He differed from his predecessor, Kenneth Newman, and his successor, Hugh Annesley, in that he was from Northern Ireland and had much closer personal connections to the conflict which had consumed his police force.
A native of the little townland of Castletown in Islandmagee, Co Antrim, Sir John was the youngest in a family of four. He described himself as a son of a "despotic and intemperate father and a religiously-inclined mother". He admitted to painful shyness as a boy, perhaps the product of his father's presence and character.
Though Sir John's memoirs reflect little warmth, he accepts his father's "unhappy disposition" was likely the product of hellish experiences during the first World War when he fought with the Ulster Division. The witnessing of many horrors and the loss of many friends and a brother in that war left his father with scars, Sir John recalled, the mental being more telling than the physical.
The young John Hermon joined the RUC in 1950 after answering a job advertisement. Policing allowed him to come alive, he recounts.
"From the outset, the RUC gave me the freedom to be myself - a freedom I had known neither as a child nor in my teenage years."
He was posted in various parts of Counties Derry and Tyrone before sitting his sergeant's examinations. He later attended the British police training college in Bramshill in England before returning to Northern Ireland and to promotion in Belfast.
Sir John became chief constable in 1980, after the establishment of what was called "police primacy". This entailed the RUC standing as the foremost security organisation and the British army adopting a supportive role.
Police primacy, also known as the "Ulsterisation" of the British security response to the then-raging conflict, had been established in the decade before Sir John took over leadership of the RUC. But, under him, the policy took on real meaning.
Many of his predecessors were in effect subordinate to the British army. But under Sir John, the RUC adopted a much more pre-eminent role in security, and his officers came progressively more to the fore.
The 1980s were particularly turbulent, with the RUC coming under attack, both verbal and physical, from both sides of the political divide during Sir John's time at RUC headquarters in east Belfast. Scores of officers were lost.
The hunger strikes of late 1980 and 1981, which claimed the lives of 10 republican prisoners and dozens of civilians on the streets of Northern Ireland, were marked by significant civic unrest and a police response which pitted nationalists even more firmly against the RUC.
This was compounded in 1982 by a series of so-called shoot-to-kill incidents in which six unarmed men were killed by the RUC. The effects of these incidents are felt to this day.

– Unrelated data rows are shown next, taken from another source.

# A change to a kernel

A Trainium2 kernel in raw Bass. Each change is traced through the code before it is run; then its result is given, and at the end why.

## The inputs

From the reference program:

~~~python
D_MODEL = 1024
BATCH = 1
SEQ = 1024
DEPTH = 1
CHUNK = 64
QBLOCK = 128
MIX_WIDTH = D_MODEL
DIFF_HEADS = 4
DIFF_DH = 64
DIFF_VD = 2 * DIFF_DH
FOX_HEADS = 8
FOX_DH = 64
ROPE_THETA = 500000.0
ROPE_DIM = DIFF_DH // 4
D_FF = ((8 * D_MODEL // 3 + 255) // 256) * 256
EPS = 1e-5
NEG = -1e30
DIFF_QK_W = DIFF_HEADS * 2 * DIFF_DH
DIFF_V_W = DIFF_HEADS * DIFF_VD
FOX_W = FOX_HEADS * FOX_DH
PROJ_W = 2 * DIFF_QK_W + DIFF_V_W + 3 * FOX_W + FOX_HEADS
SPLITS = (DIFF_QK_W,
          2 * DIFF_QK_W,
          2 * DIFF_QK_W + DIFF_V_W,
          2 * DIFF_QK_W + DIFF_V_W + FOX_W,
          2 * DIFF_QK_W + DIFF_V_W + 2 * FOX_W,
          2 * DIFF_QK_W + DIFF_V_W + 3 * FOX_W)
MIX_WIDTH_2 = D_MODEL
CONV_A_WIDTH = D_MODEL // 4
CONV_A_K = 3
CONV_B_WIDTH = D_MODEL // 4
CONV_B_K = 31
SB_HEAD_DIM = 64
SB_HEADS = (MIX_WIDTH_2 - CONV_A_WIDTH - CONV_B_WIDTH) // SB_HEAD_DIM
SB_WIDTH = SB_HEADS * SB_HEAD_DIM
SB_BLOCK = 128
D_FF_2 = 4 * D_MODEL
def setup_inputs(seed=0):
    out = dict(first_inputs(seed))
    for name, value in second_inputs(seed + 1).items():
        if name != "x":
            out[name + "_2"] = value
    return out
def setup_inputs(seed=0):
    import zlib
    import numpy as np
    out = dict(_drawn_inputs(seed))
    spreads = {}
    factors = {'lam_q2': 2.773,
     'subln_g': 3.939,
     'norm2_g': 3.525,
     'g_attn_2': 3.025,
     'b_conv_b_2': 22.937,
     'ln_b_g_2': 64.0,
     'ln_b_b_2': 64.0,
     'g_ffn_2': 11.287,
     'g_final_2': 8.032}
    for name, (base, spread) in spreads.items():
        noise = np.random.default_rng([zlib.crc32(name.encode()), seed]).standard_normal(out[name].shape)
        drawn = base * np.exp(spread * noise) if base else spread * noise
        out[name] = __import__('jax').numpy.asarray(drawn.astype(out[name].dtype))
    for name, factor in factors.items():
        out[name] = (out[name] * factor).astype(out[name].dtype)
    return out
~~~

In the same year, a senior officer close to him was implicated in the so called Dowra affair - a conspiracy in which the RUC in effect kidnapped a man in Northern Ireland to help subvert the course of justice in the Republic. The action was taken at the instigation of the then justice minister in the Republic, Sean Doherty, and the subsequent unwillingness of the Northern authorities to explain their actions led to a stand-off between the Fine Gael-Labour government elected in late 1992 and Sir John.
The signing of the Anglo-Irish Agreement by Garret FitzGerald and Margaret Thatcher in November 1985, partly in response to the rise of Sinn Féin and the political fallout from the hunger strikes, also put RUC officers in the line of loyalist fire.
This was a bitter era, with many rank-and-file RUC members forced from their communities by friends and neighbours for seemingly providing the policing muscle for a political development granting the Irish government a consultative role in Northern affairs, which unionists hated.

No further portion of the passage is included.